El juez no respondió.
Bajaron a la cocina y descubrieron un armario. Siguiendo las instrucciones del juez, pusieron allí los diferentes productos farmacéuticos y cerraron con llave. Después, bajo la vigilancia de Wargrave, metieron el armario en el aparador, que también cerraron con llave.
Entonces dio la llave del pequeño armario a Lombard y la del aparador a Blove.
-Tienen ustedes la misma musculatura y son los más fuertes entre nosotros. Así será difícil para uno el apoderarse de la llave del otro; en cuanto a nosotros tres, no podríamos quitársela. El intento de fracturar un mueble u otro me parece insensato, pues el ruido que se haría despertaría las sospechas de los demás.

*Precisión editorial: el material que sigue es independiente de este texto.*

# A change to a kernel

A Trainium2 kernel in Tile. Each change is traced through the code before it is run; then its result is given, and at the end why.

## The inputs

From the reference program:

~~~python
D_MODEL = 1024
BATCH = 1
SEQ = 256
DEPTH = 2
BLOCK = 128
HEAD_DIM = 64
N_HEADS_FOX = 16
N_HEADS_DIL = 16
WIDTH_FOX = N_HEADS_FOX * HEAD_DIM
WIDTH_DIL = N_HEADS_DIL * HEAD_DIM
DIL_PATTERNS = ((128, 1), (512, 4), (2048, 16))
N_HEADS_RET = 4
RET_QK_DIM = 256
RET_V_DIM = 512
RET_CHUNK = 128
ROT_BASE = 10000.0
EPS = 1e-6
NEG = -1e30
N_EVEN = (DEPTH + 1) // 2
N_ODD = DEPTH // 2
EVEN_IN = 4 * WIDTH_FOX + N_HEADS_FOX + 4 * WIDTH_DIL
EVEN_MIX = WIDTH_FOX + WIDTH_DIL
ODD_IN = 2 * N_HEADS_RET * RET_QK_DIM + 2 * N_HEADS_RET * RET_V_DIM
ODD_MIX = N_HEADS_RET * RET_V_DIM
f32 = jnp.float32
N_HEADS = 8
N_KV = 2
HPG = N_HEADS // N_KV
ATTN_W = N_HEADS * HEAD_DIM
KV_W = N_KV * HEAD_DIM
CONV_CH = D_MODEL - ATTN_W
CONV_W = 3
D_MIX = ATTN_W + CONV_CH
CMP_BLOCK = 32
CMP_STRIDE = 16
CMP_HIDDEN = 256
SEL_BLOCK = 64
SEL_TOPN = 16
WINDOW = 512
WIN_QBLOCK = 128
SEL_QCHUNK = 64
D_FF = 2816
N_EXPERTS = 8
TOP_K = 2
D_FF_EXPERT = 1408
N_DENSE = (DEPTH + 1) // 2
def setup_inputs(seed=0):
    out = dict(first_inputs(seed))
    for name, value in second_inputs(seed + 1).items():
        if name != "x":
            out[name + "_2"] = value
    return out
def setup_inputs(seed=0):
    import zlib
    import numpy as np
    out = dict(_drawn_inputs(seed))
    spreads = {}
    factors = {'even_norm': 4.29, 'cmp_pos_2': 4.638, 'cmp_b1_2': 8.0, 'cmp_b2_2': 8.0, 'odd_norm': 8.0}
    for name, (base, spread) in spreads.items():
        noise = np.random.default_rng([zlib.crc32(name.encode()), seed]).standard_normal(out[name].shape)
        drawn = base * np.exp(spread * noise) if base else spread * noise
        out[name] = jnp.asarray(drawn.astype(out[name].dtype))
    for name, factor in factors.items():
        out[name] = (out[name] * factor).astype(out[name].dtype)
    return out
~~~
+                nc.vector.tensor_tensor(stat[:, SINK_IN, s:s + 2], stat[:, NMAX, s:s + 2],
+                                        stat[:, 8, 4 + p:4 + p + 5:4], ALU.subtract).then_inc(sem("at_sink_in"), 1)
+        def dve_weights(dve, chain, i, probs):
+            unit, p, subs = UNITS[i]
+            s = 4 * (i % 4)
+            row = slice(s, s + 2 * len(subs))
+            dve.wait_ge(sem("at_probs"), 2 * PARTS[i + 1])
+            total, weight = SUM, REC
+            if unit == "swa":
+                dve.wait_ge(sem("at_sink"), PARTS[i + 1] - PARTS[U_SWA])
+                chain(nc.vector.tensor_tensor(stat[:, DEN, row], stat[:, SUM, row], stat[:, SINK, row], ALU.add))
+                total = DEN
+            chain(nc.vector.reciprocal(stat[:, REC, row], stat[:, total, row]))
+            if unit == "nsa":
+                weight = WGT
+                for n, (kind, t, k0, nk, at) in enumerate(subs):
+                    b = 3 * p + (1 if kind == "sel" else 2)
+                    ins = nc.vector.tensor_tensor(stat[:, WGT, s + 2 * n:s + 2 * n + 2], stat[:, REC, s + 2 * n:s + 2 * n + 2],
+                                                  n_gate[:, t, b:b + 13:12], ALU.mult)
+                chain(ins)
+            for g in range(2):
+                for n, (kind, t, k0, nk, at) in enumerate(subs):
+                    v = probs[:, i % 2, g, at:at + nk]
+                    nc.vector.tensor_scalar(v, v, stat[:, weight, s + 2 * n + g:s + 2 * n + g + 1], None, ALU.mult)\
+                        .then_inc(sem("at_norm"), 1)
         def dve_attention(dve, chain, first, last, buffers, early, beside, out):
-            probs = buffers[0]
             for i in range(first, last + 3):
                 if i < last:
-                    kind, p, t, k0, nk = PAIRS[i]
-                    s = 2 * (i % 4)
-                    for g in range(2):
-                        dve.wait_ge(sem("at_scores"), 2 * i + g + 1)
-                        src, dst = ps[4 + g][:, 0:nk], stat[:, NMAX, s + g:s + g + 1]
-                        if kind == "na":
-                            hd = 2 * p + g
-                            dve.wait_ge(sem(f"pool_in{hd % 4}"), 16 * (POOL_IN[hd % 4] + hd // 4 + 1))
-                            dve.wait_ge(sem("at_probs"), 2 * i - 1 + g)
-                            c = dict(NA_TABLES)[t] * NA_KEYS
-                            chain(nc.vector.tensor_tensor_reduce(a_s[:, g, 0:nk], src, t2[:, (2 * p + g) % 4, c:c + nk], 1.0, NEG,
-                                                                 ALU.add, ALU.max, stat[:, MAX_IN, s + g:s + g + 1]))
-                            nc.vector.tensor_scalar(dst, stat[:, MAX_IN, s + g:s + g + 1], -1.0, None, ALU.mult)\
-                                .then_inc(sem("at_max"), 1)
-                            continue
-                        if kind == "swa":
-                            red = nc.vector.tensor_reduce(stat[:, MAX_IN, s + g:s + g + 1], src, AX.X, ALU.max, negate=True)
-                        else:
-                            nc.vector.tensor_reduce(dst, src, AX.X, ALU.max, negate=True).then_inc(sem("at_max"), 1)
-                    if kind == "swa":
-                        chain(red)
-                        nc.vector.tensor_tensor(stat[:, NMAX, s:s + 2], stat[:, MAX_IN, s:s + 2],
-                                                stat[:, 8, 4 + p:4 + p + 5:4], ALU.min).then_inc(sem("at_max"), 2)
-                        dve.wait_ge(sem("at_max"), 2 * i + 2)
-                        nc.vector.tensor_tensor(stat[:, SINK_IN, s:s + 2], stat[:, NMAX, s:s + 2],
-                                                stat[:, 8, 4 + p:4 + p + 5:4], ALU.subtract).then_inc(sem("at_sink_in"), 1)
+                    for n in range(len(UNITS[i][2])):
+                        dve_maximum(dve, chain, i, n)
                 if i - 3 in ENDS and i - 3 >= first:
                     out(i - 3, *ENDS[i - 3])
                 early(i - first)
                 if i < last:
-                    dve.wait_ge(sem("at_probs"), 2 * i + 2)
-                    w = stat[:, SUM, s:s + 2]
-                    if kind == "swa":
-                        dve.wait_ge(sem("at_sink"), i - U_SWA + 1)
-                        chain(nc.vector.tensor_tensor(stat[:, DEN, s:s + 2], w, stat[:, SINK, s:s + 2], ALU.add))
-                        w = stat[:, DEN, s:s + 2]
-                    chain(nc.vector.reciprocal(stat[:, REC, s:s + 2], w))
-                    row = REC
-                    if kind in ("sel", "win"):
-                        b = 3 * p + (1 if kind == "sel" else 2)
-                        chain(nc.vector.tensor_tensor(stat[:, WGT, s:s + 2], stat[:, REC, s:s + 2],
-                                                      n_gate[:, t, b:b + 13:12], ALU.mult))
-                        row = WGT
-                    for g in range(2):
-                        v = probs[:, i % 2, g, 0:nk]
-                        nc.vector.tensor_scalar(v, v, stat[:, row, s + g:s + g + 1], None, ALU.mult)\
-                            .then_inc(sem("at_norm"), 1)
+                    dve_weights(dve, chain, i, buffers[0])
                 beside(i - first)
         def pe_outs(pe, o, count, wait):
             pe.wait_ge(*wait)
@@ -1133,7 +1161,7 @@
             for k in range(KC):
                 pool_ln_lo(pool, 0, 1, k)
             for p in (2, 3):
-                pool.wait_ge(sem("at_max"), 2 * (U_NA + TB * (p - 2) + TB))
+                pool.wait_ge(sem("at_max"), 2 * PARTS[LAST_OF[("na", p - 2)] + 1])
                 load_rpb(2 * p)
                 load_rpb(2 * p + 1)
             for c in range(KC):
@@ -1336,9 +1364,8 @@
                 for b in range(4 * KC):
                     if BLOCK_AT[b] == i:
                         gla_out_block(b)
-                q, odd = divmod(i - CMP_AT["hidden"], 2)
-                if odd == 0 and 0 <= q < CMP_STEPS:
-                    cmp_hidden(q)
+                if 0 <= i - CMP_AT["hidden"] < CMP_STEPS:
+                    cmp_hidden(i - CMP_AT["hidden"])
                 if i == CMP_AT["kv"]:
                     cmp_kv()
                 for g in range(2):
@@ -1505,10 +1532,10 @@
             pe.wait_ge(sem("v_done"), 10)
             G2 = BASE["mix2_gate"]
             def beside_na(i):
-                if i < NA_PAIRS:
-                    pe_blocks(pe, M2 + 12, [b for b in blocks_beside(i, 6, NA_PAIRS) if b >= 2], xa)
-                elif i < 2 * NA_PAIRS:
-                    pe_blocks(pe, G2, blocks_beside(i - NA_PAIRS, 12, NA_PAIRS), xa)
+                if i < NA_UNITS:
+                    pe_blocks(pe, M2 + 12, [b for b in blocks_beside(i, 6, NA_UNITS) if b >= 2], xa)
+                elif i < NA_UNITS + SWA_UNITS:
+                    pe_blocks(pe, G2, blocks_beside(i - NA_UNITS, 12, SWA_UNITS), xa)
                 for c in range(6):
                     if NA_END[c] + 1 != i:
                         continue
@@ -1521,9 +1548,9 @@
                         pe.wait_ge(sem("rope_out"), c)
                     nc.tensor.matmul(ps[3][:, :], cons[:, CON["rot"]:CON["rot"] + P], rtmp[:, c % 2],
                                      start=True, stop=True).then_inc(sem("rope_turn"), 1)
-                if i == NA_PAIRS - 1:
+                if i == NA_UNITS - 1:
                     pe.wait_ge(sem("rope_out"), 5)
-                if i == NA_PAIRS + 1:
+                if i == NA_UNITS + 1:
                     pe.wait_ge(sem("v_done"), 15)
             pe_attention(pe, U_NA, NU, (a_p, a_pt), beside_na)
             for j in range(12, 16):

Hizo una ligera pausa y continuó:
-Tenemos que resolver aún otro grave problema. ¿Dónde está el revólver de mister Lombard?
-Me parece a mí -señaló Blove- que el propietario del arma es sólo quien puede responder a esta pregunta.
-¡Cuerno! ¿No lo he dicho? ¡Me lo han robado!
-¿Cuándo lo ha visto por última vez? -preguntó Wargrave.
-Ayer noche. Estaba en mi cajón al acostarme... preparado por si lo necesitaba.
-Entonces ha desaparecido esta mañana durante la confusión que ha ocasionado el rato en que cada uno buscaba al criado, hasta que descubrimos su cadáver.
-Seguramente está en algún sitio de la casa -declaró Vera-. Registremos un poco más.
El juez Wargrave, según su manía, se acariciaba la barbilla.
-Dudo del resultado de nuestras pesquisas. El asesino ha tenido tiempo de colocarlo en lugar seguro y desespero de encontrarlo.
Blove se expresó con voz enérgica:
-Ignoro dónde se oculta el revólver, pero me parece saber dónde encontrar la jeringuilla, síganme.
Abrió la puerta de la entrada y les condujo fuera de la casa.
Delante de la puerta del comedor vieron la jeringuilla y a su lado una estatuilla de porcelana rota.